Les régions et les villes attendent avec intérêt la présentation, le 3 mars prochain, du plan d’action pour la mise en œuvre du socle européen des droits sociaux. Lors d’un débat organisé avec le représentant de la présidence portugaise du Conseil, les membres du Comité européen des régions (CdR) ont déclaré que l’occasion devrait être saisie d’adresser un message fort aux chefs d’État et de gouvernement qui se réuniront à Porto les 7 et 8 mai, enjoignant ces derniers à relever le niveau de leurs ambitions et à veiller de près à ce que les transitions après la pandémie de COVID-19 soient justes.

La présidence portugaise du Conseil a adressé une saisine à la commission SEDEC du CdR, lui demandant d’élaborer un avis sur «La mise en œuvre du socle européen des droits sociaux du point de vue local et régional». L’avis soulignera le rôle central du socle dans la reprise et l’adaptation de l’Europe aux transitions écologique, numérique et démographique. Celui-ci devrait être adopté lors de la session plénière de mai, quelques jours avant le sommet social de Porto.

Anne Karjalainen (FI/PSE), présidente de la commission SEDEC, conseillère municipale de la ville de Kerava et rapporteure du prochain avis, a déclaré: «Le socle européen des droits sociaux doit devenir une partie intégrante de l’ADN de l’Union européenne pour lutter contre l’injustice sociale, renforcer la résilience face aux crises et aider les populations à traverser sans dommage les transitions écologique et numérique. Il est grand temps de passer à une mise en pratique coordonnée à l’échelle de l’Union. Le plan d’action pour la mise en œuvre du socle devrait être clair et ambitieux, assorti d’objectifs contraignants qui permettent de suivre efficacement les progrès accomplis. Il devrait aussi reconnaître pleinement le rôle des collectivités locales et régionales dans l’application des principes du socle sur le terrain, en garantissant l’équité et l’inclusion».

Gabriel Bastos , secrétaire d’État à la sécurité sociale du gouvernement portugais, a déclaré: «Compte tenu de la proximité du CdR avec les citoyens, ainsi que de sa compréhension de la réalité sur le terrain, sa contribution et son apport seront essentiels pour mettre en œuvre le socle européen des droits sociaux ou encore pour moduler et affiner les politiques sociales.»

Le 3 mars prochain, la Commission européenne présentera le plan d’action pour la mise en œuvre du socle européen des droits sociaux. Joost Korte , directeur général de la DG Emploi, affaires sociales et inclusion de la Commission, a souligné que le socle des droits sociaux devait être au cœur des efforts coordonnés de relance de l’Union européenne, et accompagner les transitions numérique et écologique. Il a confirmé que le plan d’action inclurait des objectifs quantifiables à l’horizon 2030 pour chaque État membre dans le cadre du Semestre européen, et grâce à un tableau de bord social amélioré.
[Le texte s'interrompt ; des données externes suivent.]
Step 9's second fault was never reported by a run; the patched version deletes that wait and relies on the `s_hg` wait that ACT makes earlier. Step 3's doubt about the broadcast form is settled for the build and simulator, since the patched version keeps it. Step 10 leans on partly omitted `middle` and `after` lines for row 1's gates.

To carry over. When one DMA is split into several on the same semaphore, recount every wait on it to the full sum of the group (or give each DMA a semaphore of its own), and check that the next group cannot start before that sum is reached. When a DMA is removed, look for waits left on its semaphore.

Les membres de la commission SEDEC se sont également penchés sur la proposition de la Commission relative à un projet de directive visant à garantir des salaires minimums adéquats pour tous les travailleurs de l’Union, qui constitue l’un des vingt principes du socle social. Peter Kaiser (AT/PSE), gouverneur de Carinthie et rapporteur du projet d’avis du CdR, a déclaré: «Les travailleurs à bas salaires, en particulier les jeunes, les travailleurs peu qualifiés et précaires, ont été particulièrement touchés par la crise du coronavirus, laquelle a également eu un effet négatif sur les salaires. Par conséquent, il convient de soutenir l’instauration d’un cadre européen pour les salaires minimums afin d’assurer à l’avenir une meilleure protection des travailleurs, de renforcer la cohésion sociale et de prévenir la paupérisation des travailleurs, ainsi que la fuite des cerveaux depuis des régions où les salaires sont particulièrement bas.»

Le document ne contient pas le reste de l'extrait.